La administración municipal se ha demorado más de dos años en hacer realmente visibles sus políticas para el ciclismo, pero algunas ya se vislumbran. Por fin hay una licitación para la gestión de la bicicleta pública, la cual ya ha sido reforzada por ciclas eléctricas, aparatos que no son para vagos, como dicen los críticos, sino para personas con ciertas dificultades físicas.

También genera esperanzas que proyectos como la regeneración del Parque Navarro tengan estaciones de bicis. O que en una zona como La Mariscal se desarrolle cada jueves un ciclopaseo nocturno. Aunque suena mucho mejor que las ciclorrutas se extenderán tanto al norte como al sur de la capital, plan que de materializarse realmente cambiará la dinámica de transporte para este grupo de personas que, a pesar de los golpes y las muertes, todavía se mantiene fiel a su caballito de acero.
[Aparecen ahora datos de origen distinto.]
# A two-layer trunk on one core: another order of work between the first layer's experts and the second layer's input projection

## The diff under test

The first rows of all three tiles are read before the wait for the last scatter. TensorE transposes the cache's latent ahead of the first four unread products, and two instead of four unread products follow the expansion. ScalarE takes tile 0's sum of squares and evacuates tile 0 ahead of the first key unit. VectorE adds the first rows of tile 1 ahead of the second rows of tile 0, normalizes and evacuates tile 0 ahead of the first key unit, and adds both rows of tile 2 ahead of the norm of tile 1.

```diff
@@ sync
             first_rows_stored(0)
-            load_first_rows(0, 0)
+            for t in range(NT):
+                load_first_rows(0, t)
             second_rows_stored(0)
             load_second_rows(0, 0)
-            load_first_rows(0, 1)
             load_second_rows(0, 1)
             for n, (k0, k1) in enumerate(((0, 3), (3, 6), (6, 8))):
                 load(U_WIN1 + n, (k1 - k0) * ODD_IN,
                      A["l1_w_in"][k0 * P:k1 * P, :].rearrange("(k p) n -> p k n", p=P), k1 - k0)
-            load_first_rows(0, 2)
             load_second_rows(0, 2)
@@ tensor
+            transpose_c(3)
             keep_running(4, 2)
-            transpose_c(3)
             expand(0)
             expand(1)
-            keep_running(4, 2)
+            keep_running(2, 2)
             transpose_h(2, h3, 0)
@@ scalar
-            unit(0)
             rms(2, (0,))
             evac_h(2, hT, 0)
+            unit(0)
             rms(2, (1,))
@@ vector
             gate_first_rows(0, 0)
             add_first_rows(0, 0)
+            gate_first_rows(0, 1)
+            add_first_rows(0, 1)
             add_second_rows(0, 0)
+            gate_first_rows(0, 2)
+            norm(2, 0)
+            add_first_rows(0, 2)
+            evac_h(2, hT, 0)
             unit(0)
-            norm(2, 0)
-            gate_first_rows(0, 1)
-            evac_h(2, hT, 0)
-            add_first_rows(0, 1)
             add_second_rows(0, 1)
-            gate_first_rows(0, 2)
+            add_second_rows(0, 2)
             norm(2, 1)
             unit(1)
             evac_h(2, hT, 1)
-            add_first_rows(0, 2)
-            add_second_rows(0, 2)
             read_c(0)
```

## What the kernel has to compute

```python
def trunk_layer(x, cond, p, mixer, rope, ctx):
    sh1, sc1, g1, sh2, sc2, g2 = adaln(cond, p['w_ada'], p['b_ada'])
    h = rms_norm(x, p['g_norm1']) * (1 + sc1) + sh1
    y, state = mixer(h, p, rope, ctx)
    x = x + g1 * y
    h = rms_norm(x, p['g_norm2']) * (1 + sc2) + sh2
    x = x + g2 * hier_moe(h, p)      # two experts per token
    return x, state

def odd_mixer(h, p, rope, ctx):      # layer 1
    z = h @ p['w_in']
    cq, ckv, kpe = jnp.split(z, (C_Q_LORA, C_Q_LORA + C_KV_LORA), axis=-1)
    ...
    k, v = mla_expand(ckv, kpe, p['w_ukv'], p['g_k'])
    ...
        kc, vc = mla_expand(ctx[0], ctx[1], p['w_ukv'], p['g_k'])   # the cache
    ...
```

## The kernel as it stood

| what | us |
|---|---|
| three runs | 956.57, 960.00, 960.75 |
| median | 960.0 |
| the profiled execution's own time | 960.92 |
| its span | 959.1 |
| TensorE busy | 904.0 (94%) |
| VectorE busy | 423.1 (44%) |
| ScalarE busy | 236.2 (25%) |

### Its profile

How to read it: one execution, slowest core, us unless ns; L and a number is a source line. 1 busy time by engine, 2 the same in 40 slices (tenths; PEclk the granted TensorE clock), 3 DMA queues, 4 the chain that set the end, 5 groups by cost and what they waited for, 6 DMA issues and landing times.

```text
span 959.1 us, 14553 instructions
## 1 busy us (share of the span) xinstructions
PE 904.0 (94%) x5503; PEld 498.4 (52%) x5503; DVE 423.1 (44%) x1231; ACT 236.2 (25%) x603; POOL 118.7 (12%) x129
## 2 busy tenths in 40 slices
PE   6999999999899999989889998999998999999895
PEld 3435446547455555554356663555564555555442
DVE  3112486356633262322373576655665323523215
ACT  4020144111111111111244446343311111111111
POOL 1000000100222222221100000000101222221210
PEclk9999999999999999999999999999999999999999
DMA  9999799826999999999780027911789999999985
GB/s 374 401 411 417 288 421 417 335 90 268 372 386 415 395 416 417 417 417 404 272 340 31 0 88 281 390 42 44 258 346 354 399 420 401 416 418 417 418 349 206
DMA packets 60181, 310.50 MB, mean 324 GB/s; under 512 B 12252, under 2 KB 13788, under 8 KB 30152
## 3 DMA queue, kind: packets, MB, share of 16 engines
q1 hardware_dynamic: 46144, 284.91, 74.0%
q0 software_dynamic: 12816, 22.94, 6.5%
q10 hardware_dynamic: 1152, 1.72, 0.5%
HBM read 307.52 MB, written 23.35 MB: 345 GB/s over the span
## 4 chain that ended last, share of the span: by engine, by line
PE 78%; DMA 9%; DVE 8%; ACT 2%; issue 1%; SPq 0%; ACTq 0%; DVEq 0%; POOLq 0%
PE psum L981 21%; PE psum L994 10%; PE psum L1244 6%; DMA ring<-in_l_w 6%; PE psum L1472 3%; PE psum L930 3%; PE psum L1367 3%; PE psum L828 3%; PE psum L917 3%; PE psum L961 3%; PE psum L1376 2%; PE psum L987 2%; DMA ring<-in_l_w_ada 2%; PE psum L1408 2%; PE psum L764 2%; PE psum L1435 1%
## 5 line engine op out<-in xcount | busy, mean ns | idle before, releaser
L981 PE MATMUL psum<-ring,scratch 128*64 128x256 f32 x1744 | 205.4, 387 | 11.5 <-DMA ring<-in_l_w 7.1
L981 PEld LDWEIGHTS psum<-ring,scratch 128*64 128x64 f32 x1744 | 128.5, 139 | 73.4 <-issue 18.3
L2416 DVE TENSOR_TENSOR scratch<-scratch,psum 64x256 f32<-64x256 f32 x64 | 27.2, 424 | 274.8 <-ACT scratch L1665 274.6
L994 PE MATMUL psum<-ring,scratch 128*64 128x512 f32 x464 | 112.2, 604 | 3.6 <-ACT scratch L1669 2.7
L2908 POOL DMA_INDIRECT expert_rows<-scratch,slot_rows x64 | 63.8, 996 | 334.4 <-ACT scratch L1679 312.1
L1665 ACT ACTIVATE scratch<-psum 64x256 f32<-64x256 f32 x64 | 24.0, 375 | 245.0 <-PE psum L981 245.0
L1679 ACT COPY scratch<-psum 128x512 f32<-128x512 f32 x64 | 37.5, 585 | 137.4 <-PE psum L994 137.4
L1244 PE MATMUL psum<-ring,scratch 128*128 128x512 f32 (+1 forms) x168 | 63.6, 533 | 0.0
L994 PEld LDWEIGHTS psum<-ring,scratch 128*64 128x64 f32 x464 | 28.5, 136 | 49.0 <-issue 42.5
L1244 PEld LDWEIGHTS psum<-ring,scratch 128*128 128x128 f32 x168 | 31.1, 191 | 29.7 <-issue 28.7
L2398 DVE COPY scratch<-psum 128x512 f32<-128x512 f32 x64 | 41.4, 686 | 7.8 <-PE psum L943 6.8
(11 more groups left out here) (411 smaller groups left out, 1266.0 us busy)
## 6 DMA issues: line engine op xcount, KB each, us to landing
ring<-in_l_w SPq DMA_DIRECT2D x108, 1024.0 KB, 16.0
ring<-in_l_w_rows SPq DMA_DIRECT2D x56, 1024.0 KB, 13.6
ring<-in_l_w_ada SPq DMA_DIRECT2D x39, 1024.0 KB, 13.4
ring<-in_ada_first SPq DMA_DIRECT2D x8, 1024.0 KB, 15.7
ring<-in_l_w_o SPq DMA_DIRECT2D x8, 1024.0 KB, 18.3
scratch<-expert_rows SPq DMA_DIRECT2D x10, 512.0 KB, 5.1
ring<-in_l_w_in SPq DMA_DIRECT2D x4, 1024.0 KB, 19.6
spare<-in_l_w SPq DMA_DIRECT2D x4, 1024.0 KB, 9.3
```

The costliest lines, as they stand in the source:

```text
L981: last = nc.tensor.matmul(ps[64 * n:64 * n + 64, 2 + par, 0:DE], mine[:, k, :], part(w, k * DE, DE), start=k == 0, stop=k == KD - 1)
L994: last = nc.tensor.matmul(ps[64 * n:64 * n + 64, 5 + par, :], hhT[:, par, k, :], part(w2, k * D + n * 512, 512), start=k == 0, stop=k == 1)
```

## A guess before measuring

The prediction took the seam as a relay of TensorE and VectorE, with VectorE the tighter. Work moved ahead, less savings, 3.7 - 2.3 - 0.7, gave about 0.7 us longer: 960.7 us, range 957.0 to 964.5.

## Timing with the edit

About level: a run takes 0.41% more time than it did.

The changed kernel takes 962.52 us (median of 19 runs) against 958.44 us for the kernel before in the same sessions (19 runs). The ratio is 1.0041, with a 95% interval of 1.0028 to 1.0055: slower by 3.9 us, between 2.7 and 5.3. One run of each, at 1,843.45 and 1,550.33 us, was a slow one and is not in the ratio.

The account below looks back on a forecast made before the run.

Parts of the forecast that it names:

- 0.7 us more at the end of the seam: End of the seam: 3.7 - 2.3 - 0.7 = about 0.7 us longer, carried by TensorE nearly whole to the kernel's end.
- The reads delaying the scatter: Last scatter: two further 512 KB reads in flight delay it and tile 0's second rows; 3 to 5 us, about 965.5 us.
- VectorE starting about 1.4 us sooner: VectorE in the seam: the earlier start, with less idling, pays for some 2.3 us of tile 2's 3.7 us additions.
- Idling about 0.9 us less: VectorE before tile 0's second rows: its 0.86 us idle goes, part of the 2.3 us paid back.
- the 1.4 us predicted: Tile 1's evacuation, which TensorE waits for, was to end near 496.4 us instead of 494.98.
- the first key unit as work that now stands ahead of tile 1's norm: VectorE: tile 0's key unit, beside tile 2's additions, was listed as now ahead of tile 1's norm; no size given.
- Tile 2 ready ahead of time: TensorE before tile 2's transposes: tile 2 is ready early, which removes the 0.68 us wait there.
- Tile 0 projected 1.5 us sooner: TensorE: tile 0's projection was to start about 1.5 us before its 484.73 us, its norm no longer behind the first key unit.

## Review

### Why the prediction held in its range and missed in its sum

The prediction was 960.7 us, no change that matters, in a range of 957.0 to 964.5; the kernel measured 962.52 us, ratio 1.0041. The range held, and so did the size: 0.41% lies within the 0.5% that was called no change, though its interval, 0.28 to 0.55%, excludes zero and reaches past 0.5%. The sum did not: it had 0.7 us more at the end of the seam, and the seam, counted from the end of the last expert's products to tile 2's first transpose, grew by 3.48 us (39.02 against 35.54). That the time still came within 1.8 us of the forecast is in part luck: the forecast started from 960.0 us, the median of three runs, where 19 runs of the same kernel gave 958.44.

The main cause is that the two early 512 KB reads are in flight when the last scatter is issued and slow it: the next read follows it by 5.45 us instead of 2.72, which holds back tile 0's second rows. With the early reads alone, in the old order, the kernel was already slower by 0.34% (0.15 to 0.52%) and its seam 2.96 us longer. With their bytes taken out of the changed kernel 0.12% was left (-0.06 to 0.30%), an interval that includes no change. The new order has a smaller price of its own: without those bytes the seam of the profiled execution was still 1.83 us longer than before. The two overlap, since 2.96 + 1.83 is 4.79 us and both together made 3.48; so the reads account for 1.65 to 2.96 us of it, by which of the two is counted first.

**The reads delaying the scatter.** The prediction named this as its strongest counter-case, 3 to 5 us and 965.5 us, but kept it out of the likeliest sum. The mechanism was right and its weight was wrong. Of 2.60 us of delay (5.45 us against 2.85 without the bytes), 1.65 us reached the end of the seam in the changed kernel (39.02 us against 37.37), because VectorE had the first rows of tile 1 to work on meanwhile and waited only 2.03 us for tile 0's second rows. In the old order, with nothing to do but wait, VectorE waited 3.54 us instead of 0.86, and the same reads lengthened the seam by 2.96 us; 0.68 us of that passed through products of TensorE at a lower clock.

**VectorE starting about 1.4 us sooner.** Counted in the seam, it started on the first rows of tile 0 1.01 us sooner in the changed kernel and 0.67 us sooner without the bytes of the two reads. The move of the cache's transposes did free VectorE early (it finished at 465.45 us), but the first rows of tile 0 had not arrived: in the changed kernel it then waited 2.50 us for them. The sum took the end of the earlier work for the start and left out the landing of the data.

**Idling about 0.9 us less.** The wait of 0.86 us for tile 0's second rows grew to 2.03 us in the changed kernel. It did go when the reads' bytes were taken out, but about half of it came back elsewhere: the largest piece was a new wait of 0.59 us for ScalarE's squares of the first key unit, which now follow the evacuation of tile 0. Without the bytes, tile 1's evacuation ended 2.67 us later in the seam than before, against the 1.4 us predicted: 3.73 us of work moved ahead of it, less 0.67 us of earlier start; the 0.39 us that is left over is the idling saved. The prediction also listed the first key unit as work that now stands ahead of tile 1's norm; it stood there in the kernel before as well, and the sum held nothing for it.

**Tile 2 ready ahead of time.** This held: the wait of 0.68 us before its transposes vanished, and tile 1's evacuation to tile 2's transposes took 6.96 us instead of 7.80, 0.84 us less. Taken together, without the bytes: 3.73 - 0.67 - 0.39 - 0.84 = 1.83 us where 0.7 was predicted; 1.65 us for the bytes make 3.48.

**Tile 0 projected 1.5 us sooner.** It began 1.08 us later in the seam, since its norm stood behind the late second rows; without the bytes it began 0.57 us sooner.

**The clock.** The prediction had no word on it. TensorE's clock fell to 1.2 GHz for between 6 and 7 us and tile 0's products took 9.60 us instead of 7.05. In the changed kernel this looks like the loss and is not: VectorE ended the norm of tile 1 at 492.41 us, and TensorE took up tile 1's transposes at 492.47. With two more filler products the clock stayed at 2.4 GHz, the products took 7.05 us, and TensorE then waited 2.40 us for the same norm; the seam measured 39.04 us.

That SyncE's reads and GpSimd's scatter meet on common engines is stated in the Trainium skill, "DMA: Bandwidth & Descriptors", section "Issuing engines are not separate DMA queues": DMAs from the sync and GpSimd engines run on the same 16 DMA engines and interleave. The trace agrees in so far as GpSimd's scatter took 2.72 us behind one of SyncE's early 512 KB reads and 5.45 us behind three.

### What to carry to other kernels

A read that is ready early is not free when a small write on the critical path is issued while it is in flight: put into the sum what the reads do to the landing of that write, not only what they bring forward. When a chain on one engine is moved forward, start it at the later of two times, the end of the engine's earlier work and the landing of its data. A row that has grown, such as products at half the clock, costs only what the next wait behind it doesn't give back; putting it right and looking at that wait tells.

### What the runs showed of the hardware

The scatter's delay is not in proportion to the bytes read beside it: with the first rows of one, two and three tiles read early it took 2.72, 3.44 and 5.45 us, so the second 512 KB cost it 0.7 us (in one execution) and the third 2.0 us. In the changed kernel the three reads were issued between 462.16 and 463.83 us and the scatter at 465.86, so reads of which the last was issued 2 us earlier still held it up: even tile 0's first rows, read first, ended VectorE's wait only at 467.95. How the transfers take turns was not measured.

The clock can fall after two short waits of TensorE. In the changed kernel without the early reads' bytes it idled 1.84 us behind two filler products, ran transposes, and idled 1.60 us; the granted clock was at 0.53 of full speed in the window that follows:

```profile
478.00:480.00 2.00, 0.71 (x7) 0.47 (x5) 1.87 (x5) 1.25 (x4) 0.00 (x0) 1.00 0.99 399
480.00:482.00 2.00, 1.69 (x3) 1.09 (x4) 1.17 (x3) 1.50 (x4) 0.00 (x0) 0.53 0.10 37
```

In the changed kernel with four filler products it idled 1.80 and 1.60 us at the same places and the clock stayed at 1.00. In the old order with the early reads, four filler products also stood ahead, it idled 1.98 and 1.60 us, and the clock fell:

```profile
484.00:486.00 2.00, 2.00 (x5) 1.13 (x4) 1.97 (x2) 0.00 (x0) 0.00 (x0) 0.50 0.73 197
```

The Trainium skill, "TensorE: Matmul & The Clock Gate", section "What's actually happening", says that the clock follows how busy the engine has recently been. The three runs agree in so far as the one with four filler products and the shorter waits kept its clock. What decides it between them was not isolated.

Ojalá, eso sí, que los planes de expansión se hagan con criterio técnico y sentido común. El escabroso ejemplo de la ciclorruta en la Antonio Ulloa, ¡calle de negocios de autolujos, mecánicas y repuestos!, no debe repetirse. La bicicleta debe ser un símbolo de convivencia, no de imposición. Lo que ocurrió en la Ulloa y también en la Mariana de Jesús a la altura de El Jardín fomentó, injustamente, que la gente se fuera en contra de los ciclistas.

Tampoco importa mucho si estas acciones y planes son por Hábitat III. Eso es lo de menos. Lo importante será que esas políticas se mantengan, que los usuarios logren apropiarse de esos espacios y que se genere un sentido de respeto entre los ciudadanos.